[Records drawn from a dataset]
────────────────────────────────────────

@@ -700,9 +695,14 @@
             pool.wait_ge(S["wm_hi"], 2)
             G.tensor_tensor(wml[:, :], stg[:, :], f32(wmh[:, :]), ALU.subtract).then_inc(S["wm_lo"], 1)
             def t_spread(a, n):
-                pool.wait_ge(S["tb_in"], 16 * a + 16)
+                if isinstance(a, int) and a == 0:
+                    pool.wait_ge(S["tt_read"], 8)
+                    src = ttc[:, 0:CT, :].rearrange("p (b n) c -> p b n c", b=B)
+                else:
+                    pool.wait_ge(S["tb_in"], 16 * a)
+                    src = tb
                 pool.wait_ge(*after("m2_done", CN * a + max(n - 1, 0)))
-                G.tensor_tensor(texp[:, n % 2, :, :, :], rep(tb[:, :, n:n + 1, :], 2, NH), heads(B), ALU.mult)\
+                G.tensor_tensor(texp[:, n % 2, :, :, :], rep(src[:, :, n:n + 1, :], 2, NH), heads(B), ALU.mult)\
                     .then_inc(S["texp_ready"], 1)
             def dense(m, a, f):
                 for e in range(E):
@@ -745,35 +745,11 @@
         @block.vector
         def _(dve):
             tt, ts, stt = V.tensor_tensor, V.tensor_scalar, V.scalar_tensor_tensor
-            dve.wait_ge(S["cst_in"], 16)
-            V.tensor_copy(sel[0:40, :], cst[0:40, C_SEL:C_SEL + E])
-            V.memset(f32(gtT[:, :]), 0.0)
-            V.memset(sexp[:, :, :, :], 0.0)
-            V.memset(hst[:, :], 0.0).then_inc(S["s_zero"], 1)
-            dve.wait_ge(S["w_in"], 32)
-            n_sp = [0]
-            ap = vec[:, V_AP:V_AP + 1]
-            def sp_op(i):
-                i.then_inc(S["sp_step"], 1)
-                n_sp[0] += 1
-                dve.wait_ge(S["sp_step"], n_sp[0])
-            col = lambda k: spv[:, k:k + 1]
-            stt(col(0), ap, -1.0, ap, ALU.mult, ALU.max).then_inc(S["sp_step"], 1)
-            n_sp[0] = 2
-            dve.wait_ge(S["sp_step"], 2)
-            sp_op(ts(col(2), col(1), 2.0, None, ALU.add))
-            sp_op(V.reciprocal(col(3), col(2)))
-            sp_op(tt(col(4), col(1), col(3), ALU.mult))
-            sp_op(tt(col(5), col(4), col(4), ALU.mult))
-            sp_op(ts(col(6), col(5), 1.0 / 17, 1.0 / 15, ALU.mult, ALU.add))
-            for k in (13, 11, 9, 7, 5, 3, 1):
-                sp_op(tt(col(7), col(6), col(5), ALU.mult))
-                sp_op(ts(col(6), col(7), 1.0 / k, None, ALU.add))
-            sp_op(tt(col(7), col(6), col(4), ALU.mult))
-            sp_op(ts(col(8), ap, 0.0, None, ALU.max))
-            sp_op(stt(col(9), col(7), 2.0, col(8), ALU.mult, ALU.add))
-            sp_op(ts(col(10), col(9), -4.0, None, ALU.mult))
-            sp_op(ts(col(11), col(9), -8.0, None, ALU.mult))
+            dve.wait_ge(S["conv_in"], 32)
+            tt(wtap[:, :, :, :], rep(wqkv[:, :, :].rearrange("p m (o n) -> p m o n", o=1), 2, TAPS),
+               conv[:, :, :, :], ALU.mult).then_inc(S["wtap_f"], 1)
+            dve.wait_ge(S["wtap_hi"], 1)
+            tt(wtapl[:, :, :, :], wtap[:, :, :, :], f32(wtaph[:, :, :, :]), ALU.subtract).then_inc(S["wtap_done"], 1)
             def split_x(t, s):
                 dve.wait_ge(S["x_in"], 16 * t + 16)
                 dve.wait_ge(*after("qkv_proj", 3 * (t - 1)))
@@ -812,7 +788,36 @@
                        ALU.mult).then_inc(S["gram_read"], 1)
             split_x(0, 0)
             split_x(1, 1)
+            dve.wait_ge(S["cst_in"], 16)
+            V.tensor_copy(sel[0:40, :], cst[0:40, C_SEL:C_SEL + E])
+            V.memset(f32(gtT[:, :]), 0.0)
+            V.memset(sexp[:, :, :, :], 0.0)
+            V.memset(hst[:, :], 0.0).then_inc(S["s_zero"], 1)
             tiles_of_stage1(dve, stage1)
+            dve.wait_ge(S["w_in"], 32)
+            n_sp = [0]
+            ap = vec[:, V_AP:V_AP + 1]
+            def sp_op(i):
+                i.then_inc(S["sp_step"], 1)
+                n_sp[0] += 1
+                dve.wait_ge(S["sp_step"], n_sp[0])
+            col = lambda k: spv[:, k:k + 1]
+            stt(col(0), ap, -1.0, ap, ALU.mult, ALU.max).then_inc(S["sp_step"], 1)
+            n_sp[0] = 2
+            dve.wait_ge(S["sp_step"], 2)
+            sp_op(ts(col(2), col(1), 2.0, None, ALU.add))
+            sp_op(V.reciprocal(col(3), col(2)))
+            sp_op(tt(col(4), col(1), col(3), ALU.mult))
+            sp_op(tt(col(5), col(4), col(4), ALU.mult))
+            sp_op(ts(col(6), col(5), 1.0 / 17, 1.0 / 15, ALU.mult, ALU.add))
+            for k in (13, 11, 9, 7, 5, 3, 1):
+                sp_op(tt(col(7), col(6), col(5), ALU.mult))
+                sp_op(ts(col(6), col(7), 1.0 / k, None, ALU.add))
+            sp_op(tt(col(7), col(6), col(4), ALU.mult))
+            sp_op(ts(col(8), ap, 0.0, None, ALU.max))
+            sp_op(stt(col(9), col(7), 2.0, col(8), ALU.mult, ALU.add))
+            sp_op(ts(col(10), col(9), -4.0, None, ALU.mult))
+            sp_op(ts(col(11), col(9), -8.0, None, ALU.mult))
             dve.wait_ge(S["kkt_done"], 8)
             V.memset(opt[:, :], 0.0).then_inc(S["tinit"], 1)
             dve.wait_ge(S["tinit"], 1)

────────────────────────────────────────

_REQUIRED WORK_
Repeat exactly the lines above, starting with the first line of the records and finishing with the line holding "16 * a + 16)". Add no other line.

_ANSWER TO THIS TASK_
@@ -700,9 +695,14 @@
             pool.wait_ge(S["wm_hi"], 2)
             G.tensor_tensor(wml[:, :], stg[:, :], f32(wmh[:, :]), ALU.subtract).then_inc(S["wm_lo"], 1)
             def t_spread(a, n):
-                pool.wait_ge(S["tb_in"], 16 * a + 16)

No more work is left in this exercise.